### [Problem description]
Every line of the records below from the line with "- Column 0 is" up to and including the line with "7. Can the queues" must be reproduced exactly, and no line outside that range.

(Data items)
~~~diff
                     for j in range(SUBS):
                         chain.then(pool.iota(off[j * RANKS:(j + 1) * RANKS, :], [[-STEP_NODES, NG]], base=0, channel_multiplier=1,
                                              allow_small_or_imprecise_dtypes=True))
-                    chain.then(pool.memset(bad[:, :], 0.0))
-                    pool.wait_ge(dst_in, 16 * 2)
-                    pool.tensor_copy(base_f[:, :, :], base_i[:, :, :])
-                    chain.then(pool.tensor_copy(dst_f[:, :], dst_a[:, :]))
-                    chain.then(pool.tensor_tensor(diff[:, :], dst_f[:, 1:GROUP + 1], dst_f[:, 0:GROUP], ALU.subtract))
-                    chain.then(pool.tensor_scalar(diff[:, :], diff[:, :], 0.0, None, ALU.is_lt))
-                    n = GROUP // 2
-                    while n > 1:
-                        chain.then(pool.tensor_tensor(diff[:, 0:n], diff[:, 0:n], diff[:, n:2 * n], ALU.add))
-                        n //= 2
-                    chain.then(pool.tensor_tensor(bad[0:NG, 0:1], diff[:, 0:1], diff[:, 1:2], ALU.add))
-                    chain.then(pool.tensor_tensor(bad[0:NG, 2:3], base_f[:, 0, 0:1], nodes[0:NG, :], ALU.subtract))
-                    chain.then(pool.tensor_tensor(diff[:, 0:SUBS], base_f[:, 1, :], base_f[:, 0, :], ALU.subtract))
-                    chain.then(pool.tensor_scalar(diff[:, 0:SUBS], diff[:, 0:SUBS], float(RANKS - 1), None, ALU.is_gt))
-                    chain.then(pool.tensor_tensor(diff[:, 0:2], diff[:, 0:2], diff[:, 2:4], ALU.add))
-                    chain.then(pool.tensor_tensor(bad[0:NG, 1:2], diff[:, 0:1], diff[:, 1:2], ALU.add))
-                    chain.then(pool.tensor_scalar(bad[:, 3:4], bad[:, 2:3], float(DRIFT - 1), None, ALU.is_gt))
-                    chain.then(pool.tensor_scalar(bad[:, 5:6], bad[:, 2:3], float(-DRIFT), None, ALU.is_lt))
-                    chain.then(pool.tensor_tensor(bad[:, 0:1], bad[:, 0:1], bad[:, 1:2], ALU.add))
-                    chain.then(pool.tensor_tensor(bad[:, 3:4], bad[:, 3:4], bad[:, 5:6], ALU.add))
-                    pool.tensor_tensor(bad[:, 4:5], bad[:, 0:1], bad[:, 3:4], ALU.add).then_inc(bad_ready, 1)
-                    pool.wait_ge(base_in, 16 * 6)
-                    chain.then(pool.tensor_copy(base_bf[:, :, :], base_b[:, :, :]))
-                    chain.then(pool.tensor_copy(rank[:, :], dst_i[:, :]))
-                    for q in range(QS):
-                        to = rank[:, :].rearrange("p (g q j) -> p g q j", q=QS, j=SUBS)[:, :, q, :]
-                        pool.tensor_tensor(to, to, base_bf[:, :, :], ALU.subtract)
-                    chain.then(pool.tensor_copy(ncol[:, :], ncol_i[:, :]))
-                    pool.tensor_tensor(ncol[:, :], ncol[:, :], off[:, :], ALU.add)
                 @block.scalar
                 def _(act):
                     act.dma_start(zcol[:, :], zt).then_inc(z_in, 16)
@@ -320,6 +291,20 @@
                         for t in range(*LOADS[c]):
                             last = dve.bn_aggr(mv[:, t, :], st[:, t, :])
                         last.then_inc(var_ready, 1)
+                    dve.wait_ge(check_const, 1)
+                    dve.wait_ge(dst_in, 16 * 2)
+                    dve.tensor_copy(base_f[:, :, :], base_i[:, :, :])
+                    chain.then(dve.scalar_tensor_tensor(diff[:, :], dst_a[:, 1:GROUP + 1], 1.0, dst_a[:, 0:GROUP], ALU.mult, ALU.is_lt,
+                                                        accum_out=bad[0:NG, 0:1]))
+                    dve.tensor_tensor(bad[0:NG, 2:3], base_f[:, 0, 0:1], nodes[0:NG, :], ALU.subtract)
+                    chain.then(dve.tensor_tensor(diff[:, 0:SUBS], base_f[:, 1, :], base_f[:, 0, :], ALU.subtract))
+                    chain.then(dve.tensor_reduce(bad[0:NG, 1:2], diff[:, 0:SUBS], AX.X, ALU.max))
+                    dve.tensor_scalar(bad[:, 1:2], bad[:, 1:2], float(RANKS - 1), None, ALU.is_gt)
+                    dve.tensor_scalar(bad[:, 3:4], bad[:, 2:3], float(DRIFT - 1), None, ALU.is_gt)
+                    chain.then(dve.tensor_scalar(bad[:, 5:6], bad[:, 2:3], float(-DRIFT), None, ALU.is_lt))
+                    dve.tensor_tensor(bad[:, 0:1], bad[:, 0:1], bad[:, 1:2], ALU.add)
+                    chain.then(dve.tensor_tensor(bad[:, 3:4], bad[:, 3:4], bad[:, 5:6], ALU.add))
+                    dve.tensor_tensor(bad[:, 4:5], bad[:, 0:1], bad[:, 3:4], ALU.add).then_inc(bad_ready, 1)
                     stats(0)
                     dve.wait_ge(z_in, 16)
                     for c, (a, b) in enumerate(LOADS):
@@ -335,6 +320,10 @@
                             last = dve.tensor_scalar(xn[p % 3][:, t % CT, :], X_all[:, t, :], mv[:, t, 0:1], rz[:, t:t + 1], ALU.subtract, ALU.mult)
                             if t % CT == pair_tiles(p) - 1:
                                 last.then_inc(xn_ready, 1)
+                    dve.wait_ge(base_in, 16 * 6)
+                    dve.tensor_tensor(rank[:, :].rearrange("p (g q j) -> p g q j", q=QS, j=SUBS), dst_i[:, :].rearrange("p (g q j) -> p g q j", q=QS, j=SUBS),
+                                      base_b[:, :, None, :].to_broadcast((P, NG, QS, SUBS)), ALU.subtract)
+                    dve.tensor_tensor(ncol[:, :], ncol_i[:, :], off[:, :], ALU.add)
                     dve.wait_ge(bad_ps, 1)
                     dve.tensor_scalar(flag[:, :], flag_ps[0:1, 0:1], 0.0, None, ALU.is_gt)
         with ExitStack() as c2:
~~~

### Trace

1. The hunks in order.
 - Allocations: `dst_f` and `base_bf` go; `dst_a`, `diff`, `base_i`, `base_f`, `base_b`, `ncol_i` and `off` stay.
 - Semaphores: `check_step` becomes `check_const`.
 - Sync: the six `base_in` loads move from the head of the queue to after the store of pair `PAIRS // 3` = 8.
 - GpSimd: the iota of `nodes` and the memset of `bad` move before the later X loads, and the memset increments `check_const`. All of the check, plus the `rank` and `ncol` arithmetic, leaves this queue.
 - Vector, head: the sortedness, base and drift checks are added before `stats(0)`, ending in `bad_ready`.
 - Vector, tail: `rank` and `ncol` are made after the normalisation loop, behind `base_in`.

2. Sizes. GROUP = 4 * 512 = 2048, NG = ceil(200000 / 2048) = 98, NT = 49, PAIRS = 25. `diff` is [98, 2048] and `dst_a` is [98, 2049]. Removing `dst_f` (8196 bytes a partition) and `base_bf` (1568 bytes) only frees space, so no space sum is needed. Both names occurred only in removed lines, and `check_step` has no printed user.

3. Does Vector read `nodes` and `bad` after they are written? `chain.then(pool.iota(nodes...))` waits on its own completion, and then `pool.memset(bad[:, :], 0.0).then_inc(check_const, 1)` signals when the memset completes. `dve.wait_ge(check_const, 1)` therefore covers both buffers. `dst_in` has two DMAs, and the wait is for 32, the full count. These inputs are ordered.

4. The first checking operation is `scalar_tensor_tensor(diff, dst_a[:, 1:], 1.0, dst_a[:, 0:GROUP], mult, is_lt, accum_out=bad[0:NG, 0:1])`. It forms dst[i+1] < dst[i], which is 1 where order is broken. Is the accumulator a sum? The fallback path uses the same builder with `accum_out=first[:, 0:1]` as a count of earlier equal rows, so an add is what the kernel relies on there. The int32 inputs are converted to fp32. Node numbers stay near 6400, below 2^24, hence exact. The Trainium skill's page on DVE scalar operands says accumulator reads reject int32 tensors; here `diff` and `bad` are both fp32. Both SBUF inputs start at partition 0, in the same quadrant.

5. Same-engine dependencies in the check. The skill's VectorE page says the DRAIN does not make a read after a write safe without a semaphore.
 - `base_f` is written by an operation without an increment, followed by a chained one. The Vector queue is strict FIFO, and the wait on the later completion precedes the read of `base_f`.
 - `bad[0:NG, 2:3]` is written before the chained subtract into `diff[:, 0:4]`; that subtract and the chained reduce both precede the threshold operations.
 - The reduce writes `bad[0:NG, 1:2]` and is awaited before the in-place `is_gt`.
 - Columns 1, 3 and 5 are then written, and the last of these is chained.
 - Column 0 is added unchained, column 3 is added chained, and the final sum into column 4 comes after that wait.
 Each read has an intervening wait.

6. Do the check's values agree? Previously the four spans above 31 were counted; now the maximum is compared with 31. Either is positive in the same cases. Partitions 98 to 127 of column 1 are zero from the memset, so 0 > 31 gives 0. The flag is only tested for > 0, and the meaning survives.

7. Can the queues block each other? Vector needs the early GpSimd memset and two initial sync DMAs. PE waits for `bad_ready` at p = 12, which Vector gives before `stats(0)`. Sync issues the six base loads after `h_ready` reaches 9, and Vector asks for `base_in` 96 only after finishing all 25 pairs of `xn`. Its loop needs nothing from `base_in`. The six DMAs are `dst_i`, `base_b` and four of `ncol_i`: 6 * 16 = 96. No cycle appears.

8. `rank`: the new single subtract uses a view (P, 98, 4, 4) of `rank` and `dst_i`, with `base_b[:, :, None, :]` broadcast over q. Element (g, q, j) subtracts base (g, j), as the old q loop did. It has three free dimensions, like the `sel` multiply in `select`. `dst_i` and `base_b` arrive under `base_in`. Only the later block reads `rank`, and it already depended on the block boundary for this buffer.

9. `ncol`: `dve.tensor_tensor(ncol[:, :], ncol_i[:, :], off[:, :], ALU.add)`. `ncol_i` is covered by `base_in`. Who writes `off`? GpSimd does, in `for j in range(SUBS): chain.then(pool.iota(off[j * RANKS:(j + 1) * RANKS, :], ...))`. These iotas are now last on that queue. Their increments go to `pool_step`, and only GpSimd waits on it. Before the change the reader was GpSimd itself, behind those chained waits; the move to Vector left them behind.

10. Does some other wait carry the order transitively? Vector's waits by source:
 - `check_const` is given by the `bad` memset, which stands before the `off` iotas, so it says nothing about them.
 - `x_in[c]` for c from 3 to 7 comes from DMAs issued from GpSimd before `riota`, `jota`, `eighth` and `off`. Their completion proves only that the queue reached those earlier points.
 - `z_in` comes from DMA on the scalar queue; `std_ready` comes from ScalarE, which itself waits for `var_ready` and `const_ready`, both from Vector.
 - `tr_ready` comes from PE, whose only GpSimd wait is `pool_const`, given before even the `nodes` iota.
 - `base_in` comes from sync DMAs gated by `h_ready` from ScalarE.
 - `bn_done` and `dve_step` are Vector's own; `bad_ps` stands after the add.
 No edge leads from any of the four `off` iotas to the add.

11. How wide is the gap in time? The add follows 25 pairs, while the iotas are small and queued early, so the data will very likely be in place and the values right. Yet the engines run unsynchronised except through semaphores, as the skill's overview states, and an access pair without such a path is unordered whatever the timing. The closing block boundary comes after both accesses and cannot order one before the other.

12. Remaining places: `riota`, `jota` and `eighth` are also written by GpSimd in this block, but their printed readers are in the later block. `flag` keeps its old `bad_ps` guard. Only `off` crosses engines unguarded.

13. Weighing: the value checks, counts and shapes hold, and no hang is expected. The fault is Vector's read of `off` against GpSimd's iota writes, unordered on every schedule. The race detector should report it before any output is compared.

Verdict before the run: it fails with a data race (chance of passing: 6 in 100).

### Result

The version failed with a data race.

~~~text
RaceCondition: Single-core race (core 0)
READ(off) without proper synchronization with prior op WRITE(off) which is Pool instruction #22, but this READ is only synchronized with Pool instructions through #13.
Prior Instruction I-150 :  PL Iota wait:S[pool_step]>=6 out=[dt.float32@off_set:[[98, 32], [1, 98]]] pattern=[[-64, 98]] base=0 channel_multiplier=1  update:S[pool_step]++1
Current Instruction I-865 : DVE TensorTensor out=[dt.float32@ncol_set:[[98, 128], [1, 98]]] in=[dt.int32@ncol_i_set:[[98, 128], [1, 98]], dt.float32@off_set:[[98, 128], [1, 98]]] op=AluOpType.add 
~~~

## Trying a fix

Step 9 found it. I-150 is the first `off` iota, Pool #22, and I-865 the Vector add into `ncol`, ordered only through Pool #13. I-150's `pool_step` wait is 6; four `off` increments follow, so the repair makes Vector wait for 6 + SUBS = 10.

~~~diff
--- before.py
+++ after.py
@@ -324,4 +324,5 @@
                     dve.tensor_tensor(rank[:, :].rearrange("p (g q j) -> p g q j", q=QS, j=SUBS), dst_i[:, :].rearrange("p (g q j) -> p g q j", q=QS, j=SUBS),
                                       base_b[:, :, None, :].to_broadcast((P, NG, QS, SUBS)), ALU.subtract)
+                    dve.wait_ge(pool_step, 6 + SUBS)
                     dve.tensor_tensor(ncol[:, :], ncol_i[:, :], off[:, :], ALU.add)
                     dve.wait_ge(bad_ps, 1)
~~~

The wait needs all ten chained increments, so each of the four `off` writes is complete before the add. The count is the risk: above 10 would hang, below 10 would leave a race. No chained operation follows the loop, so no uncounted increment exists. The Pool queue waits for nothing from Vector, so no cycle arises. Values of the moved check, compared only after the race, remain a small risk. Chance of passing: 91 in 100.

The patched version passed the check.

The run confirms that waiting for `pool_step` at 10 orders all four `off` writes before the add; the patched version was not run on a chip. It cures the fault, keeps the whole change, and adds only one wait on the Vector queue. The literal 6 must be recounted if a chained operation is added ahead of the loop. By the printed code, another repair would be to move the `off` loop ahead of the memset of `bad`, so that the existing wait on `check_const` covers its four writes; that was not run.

--

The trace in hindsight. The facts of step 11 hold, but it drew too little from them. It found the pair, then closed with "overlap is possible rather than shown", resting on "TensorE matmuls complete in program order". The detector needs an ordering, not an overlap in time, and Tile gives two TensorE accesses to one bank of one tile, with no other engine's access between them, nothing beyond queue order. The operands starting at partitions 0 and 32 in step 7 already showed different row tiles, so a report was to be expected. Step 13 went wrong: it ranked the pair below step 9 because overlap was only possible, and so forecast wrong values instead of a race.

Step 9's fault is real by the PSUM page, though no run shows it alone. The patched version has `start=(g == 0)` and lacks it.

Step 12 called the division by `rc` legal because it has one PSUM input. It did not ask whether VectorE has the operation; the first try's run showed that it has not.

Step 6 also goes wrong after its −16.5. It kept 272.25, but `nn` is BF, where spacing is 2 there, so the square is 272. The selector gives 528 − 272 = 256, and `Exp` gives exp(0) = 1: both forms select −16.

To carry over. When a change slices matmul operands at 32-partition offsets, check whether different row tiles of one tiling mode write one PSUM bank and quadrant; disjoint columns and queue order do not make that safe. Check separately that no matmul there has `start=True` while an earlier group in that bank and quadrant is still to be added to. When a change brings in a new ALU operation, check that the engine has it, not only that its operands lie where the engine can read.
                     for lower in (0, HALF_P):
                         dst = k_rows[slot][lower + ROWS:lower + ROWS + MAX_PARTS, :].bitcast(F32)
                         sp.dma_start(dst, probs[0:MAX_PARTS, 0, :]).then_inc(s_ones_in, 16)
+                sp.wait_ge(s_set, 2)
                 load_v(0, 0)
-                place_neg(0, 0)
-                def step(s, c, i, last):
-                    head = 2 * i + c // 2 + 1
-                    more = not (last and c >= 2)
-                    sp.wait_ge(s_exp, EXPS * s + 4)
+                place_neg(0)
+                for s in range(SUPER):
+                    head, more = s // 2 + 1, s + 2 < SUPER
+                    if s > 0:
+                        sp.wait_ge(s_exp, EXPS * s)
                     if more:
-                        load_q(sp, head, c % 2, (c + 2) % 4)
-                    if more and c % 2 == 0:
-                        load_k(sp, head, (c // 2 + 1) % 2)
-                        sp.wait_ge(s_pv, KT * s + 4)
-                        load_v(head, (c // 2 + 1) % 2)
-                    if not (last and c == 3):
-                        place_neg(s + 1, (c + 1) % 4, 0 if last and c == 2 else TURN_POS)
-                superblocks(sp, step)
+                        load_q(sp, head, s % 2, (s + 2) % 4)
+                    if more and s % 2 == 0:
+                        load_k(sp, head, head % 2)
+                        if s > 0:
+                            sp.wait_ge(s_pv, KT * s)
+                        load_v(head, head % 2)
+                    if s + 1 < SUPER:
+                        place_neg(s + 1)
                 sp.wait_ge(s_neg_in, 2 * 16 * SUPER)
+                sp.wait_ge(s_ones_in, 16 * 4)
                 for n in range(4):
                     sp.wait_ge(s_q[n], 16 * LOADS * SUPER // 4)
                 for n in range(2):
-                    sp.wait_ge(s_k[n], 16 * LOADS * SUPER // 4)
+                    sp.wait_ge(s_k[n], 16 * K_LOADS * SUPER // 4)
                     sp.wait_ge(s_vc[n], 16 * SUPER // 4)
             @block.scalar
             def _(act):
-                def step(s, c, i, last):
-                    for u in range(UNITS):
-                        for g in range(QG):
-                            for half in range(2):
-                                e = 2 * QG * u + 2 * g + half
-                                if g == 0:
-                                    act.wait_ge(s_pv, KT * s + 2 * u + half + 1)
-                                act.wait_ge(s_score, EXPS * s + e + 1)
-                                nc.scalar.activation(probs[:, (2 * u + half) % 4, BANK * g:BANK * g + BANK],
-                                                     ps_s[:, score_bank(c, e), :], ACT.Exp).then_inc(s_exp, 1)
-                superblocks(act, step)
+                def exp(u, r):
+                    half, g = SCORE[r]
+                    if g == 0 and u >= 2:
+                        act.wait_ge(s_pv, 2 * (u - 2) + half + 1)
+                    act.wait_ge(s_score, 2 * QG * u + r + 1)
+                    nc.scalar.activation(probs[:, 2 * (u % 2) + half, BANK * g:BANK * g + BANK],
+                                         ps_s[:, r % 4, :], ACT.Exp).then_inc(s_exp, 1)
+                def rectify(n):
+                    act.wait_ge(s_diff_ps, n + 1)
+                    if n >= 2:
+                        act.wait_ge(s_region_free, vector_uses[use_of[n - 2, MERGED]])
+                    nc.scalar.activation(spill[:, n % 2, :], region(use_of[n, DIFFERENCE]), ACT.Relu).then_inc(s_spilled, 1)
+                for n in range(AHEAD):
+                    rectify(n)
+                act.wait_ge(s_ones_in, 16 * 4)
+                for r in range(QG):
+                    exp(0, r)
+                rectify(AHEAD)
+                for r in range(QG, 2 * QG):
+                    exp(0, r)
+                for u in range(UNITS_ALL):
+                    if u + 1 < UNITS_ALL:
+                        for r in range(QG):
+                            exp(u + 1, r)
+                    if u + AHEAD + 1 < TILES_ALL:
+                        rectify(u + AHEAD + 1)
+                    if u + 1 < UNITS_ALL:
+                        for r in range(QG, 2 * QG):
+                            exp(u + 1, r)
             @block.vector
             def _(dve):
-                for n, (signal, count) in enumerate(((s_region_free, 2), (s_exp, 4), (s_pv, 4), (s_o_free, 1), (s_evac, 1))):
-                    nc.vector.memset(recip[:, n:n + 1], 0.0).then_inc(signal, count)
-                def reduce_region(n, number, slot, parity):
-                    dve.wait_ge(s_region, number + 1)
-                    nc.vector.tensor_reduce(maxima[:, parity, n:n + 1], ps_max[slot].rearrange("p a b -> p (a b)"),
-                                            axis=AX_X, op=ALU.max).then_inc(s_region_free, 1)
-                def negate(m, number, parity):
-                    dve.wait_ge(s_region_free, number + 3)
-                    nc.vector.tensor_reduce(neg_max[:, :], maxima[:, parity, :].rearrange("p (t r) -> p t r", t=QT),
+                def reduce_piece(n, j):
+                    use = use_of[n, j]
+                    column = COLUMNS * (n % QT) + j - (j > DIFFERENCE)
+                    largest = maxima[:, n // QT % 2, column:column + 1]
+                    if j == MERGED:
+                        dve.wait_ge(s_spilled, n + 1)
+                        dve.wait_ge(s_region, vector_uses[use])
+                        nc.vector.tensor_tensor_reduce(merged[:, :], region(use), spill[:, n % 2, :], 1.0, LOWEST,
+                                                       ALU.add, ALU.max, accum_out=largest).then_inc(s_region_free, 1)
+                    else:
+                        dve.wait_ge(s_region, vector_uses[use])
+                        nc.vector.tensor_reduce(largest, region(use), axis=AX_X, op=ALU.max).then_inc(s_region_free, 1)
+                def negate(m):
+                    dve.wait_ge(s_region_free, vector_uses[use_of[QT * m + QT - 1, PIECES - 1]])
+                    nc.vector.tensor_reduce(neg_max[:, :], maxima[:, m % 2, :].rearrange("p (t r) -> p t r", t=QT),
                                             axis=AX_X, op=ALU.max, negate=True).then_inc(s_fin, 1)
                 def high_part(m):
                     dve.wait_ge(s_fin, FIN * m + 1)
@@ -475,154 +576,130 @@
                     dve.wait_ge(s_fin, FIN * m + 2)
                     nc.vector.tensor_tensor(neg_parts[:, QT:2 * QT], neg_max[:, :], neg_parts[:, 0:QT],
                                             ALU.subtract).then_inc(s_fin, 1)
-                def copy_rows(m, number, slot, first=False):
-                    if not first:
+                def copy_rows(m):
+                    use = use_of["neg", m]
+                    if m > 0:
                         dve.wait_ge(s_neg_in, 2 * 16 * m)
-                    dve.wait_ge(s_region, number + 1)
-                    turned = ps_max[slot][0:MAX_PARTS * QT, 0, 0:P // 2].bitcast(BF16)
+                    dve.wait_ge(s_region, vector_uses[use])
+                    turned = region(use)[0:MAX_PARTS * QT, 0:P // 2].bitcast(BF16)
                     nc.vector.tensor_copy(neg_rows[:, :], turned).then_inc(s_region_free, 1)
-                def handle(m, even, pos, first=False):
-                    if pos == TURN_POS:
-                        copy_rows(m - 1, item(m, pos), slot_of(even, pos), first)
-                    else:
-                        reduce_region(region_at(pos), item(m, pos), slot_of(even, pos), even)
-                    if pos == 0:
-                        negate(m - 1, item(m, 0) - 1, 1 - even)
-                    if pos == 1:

### [Solution to this task]
 - Column 0 is added unchained, column 3 is added chained, and the final sum into column 4 comes after that wait.
 Each read has an intervening wait.

6. Do the check's values agree? Previously the four spans above 31 were counted; now the maximum is compared with 31. Either is positive in the same cases. Partitions 98 to 127 of column 1 are zero from the memset, so 0 > 31 gives 0. The flag is only tested for > 0, and the meaning survives.

7. Can the queues block each other? Vector needs the early GpSimd memset and two initial sync DMAs. PE waits for `bad_ready` at p = 12, which Vector gives before `stats(0)`. Sync issues the six base loads after `h_ready` reaches 9, and Vector asks for `base_in` 96 only after finishing all 25 pairs of `xn`. Its loop needs nothing from `base_in`. The six DMAs are `dst_i`, `base_b` and four of `ncol_i`: 6 * 16 = 96. No cycle appears.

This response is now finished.